В ярком лунном свете замёрзшее от ветра лицо Симеона лучилось довольством.
— Не трудное ли послушание несёшь?
— Слава Богу, любимое моё дело, с пером да чернильницей, списателем в обители состою, летописи старые свожу и новое заношу, что происходит. Смотрю, где что ниспосылается и запечатлеваю. А вы с детками к батюшке Сергию?
— Поклониться хотим.
— Благослови, Господь, деточек!
Обедня шла своим чередом.
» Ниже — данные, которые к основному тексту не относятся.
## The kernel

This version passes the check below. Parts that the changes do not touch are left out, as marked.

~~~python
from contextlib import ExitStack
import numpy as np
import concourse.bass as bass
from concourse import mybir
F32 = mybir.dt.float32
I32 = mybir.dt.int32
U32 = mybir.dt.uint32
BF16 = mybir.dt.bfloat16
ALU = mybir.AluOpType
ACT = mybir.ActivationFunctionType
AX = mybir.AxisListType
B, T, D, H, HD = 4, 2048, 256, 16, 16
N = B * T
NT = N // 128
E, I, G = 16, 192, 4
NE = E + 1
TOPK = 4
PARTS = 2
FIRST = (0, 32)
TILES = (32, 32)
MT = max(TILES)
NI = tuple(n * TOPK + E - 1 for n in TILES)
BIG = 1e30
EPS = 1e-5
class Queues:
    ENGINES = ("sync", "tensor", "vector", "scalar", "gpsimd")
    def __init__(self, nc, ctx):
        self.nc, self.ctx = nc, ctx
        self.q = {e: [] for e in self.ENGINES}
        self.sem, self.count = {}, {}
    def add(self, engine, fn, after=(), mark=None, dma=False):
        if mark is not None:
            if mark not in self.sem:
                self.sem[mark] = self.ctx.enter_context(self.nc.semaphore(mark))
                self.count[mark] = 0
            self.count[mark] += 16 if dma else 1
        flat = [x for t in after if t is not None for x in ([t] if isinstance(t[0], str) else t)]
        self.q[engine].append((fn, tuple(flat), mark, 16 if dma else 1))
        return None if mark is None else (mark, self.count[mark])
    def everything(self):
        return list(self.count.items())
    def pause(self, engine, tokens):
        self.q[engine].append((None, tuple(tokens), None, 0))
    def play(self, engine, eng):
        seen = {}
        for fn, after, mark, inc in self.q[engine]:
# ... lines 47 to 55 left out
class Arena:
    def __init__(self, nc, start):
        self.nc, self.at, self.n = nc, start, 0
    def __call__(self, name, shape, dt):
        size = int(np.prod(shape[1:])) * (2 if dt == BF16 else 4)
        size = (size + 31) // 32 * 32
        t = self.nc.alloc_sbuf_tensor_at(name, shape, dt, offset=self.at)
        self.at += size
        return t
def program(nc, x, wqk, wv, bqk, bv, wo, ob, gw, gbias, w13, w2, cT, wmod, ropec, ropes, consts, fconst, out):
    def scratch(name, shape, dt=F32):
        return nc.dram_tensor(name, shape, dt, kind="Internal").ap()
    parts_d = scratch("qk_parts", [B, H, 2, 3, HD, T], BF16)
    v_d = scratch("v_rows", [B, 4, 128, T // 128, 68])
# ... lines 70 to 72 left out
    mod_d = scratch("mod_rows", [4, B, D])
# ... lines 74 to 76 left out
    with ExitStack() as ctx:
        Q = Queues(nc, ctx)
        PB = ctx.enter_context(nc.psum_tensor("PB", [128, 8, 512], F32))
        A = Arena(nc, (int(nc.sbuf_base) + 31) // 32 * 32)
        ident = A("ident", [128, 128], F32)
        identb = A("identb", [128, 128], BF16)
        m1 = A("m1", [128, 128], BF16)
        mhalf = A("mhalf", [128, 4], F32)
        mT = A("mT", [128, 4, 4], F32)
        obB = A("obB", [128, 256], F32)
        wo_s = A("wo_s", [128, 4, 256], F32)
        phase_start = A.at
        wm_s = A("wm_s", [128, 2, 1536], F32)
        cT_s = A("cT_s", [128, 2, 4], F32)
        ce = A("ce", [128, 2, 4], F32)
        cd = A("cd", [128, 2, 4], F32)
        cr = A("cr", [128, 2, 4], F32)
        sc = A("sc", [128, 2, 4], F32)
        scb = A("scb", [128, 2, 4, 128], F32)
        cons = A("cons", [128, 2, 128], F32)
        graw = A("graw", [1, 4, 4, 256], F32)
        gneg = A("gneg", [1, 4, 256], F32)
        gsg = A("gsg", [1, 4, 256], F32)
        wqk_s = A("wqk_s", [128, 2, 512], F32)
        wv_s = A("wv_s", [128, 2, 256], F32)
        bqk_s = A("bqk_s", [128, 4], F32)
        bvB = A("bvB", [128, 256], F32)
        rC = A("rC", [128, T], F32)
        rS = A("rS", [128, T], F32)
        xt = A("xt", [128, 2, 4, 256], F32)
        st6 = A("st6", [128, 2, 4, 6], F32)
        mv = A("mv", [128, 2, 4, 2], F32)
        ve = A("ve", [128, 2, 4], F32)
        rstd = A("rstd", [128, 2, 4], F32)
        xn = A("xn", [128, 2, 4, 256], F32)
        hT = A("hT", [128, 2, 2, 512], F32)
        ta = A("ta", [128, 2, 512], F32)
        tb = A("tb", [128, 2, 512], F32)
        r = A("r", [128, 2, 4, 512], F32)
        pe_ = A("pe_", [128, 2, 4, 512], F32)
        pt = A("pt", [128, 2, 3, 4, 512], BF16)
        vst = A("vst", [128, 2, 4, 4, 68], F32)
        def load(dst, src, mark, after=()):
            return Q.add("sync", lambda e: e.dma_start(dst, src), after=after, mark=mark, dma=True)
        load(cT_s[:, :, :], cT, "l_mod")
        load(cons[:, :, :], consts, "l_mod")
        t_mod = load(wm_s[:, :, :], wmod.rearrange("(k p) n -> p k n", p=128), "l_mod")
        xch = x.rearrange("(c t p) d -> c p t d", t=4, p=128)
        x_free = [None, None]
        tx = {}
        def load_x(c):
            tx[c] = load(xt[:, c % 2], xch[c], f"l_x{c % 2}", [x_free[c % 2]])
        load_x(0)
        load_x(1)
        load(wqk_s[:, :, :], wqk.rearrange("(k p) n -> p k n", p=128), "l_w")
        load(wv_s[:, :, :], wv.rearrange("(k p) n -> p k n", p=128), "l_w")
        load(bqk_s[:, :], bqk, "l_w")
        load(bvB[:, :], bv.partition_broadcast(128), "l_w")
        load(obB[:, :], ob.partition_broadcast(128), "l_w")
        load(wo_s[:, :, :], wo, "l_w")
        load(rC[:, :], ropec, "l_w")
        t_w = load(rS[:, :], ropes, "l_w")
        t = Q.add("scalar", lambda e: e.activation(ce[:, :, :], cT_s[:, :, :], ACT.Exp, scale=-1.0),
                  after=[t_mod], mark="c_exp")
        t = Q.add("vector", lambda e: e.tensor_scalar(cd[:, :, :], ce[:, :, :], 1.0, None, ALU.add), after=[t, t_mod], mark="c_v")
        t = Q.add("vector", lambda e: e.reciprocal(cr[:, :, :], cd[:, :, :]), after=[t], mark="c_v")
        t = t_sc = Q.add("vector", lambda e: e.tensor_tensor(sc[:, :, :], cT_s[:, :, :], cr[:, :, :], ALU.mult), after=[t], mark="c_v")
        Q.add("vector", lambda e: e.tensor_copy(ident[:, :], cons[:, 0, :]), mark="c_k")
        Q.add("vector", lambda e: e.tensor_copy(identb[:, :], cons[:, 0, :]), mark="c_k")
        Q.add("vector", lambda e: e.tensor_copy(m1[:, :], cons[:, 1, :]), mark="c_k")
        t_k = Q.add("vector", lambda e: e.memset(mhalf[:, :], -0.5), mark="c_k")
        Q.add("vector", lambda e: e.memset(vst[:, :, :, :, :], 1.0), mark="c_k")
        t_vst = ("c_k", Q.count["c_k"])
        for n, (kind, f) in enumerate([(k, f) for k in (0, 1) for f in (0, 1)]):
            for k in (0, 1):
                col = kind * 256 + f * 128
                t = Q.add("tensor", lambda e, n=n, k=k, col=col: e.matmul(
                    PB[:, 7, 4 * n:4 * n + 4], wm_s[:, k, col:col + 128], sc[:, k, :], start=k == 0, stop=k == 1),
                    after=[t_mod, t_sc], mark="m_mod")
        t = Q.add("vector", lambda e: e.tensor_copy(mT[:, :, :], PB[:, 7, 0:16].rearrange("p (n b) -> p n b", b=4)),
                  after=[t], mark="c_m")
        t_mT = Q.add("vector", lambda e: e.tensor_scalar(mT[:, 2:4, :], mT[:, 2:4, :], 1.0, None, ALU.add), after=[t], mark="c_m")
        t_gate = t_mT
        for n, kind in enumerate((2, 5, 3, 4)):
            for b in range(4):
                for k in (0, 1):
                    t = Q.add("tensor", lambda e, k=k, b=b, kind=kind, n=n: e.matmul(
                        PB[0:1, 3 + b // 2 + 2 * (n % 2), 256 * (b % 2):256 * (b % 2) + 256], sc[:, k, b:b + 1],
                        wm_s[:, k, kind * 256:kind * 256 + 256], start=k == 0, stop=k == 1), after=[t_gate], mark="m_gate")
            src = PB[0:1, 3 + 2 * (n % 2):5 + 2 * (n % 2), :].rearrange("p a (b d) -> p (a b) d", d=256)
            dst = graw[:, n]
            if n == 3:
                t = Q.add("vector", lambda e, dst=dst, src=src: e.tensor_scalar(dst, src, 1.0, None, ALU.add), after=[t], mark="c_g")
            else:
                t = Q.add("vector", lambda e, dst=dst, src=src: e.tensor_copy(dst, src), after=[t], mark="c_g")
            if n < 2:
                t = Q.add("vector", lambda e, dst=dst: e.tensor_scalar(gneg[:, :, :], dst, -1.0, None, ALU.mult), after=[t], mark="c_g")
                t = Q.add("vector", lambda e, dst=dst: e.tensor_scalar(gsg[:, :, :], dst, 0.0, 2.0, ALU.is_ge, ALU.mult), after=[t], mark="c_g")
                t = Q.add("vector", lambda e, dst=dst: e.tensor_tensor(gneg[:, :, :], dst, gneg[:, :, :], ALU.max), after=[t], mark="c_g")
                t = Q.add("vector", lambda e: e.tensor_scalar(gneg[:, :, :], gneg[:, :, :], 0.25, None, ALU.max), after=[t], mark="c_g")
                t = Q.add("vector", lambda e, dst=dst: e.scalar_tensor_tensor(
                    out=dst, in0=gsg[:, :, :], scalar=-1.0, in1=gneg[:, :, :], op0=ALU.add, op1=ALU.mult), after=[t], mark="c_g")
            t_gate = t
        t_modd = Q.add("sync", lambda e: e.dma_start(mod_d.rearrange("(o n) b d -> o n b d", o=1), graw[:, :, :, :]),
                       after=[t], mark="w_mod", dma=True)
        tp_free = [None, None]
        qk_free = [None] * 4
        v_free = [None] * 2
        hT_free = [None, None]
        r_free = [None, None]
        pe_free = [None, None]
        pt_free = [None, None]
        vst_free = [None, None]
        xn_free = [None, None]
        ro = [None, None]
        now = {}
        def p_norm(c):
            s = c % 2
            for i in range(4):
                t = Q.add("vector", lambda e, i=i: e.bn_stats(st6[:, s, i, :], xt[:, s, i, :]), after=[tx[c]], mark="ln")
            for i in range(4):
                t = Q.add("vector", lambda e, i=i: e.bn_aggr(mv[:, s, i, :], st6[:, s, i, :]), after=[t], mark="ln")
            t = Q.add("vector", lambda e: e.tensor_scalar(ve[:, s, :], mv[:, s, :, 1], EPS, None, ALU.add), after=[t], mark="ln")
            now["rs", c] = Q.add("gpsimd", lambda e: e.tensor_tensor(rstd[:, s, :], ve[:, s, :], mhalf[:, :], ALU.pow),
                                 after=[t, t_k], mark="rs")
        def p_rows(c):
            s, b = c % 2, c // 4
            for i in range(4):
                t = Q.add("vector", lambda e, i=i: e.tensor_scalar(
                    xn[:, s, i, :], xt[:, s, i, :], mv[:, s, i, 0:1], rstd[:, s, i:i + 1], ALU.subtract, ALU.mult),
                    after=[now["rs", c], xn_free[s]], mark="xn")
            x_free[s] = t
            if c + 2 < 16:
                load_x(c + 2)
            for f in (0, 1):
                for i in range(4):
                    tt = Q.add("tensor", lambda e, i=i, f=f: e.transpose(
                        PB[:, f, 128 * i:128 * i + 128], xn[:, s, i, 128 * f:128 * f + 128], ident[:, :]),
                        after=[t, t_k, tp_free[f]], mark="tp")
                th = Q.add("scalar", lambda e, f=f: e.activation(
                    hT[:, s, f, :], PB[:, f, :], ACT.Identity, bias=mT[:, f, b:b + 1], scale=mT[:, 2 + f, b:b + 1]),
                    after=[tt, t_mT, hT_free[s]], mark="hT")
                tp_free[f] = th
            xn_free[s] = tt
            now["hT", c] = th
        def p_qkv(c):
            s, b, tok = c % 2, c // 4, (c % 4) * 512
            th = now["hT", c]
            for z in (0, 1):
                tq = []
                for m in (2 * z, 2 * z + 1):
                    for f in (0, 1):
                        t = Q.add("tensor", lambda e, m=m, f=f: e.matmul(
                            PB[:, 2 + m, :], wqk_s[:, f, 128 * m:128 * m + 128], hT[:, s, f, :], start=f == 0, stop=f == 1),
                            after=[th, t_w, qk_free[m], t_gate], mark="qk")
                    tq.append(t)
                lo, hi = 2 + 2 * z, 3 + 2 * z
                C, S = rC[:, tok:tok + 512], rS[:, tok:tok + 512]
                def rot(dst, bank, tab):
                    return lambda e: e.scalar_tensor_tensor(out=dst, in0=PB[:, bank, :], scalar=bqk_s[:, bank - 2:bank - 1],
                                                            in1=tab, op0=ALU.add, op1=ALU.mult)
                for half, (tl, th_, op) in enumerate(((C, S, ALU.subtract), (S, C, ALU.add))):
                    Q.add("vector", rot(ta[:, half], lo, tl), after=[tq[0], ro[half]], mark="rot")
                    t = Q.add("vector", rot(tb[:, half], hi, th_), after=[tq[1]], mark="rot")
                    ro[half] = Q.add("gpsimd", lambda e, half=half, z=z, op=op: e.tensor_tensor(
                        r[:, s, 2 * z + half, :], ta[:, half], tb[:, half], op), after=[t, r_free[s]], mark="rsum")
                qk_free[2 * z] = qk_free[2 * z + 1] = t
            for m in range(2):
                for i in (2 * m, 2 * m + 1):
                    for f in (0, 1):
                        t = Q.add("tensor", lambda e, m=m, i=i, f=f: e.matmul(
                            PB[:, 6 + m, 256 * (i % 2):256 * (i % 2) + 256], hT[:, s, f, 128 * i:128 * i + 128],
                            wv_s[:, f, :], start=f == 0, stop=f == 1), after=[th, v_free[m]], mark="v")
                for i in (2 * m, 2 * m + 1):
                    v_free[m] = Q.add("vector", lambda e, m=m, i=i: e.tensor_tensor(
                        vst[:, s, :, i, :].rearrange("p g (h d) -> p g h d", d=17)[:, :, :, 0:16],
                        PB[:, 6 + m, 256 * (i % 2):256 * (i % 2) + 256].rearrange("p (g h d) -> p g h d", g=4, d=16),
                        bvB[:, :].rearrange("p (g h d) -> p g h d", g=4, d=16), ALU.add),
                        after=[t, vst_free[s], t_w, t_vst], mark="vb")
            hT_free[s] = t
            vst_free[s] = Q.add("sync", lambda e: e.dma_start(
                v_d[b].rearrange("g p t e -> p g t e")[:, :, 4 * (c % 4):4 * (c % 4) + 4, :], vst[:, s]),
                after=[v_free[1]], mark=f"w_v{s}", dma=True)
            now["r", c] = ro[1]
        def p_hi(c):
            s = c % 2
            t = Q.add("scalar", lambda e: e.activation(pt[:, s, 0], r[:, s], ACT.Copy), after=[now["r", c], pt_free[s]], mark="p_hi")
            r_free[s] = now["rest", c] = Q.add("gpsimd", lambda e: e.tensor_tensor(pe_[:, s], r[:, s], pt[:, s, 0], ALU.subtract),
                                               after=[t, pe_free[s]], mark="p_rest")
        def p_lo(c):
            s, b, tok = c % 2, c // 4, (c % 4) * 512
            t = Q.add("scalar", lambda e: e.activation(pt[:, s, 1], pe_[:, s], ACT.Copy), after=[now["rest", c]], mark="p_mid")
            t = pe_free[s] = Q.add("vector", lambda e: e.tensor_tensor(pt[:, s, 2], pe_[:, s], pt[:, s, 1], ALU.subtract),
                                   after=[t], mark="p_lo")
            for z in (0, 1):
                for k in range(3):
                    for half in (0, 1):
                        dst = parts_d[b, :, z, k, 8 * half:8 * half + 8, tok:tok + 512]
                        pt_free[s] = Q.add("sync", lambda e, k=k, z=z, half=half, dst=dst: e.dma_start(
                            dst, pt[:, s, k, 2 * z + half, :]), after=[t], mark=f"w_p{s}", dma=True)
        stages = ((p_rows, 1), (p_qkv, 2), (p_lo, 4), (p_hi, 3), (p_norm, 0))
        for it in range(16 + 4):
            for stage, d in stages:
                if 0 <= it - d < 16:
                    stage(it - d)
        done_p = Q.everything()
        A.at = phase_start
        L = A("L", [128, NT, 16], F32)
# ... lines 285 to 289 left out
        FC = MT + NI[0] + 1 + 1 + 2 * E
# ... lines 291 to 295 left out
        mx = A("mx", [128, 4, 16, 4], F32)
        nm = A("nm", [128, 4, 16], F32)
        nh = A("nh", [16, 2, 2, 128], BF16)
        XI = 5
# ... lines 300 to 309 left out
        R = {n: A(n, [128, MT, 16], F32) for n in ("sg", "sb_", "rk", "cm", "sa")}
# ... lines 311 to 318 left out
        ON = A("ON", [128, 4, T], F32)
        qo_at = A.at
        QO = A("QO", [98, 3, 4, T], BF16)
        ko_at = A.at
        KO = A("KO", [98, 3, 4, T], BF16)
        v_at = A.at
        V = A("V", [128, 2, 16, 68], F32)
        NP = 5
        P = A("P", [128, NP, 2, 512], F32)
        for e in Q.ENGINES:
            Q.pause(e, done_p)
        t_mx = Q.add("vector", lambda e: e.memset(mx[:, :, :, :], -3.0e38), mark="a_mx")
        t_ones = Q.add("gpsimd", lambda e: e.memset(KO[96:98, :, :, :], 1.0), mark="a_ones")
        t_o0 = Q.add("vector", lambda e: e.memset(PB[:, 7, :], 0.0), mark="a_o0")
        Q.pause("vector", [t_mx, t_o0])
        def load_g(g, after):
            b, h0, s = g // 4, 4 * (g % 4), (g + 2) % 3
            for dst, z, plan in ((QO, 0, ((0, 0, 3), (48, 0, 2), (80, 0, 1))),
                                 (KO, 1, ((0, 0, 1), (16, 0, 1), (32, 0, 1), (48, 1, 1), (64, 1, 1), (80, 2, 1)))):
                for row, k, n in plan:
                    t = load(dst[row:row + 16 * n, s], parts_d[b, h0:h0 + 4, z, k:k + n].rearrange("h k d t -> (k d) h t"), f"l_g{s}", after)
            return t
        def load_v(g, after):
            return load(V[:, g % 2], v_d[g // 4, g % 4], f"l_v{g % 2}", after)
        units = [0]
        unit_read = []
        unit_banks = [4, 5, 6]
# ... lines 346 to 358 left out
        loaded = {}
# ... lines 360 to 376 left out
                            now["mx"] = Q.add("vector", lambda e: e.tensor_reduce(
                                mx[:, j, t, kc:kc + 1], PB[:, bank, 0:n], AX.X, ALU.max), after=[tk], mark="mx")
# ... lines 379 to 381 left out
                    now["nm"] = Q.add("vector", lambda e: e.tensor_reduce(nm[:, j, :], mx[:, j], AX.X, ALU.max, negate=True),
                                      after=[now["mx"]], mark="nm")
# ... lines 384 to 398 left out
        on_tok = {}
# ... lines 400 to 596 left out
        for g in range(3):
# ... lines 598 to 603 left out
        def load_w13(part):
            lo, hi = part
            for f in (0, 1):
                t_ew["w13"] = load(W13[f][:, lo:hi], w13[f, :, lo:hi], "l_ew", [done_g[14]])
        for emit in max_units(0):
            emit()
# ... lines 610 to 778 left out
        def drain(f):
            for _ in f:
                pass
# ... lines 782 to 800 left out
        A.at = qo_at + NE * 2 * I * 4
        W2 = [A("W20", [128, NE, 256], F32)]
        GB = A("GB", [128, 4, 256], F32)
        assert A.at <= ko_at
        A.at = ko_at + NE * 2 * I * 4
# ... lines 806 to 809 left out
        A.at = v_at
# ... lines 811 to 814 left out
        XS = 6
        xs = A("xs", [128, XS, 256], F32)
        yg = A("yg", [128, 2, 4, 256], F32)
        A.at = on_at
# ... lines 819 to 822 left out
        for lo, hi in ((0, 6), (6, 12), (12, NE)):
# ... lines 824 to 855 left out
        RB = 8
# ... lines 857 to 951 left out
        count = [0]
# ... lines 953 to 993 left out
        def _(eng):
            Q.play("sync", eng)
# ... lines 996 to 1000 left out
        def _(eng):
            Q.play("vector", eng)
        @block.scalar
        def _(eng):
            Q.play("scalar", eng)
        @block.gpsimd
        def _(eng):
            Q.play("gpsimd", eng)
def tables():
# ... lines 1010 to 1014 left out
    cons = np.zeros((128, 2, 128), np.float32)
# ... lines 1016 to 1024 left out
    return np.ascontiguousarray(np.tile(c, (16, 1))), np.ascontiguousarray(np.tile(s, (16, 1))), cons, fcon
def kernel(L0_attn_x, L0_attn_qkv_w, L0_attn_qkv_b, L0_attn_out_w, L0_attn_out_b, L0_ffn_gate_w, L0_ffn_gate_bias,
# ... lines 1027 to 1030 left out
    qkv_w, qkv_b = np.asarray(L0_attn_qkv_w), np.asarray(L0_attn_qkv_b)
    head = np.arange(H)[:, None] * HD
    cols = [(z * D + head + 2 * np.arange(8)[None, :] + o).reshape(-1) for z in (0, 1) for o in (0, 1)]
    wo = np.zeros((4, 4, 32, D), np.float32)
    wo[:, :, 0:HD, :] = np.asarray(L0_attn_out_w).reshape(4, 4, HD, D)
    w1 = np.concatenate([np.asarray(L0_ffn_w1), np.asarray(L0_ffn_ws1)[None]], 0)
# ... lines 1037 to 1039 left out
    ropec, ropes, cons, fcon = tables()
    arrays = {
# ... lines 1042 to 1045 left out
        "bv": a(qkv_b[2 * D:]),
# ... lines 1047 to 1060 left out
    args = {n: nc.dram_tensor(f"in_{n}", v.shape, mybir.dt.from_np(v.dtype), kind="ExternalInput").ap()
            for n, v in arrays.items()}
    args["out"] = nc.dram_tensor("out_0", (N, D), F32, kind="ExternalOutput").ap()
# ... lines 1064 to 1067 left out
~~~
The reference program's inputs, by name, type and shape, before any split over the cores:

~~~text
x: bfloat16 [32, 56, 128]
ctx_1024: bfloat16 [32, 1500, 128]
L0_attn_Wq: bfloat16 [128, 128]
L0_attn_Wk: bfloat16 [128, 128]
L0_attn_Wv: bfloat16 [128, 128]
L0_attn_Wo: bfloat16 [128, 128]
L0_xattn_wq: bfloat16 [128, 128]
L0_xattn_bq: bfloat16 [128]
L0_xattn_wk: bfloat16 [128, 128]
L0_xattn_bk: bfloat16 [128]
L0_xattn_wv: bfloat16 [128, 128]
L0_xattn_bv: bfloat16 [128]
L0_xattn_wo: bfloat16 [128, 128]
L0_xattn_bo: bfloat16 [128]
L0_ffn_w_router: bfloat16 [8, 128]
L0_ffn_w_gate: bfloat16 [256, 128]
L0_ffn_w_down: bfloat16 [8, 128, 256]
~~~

Василий Васильевич слушал её, стоя у раки с мощами преподобного, любуясь её шитым покровом, где лик святого, как говорили старинные люди, очень напоминал живого Сергия. Говорили также, что знаменил покров, то есть рисунок для него делал, чуть ли не сам Андрей Рублёв или кто-то из учеников его. Скуластый батюшка Сергий смотрел с покрова сосредоточенно и просто близко посаженными глазами на чернобровом лице.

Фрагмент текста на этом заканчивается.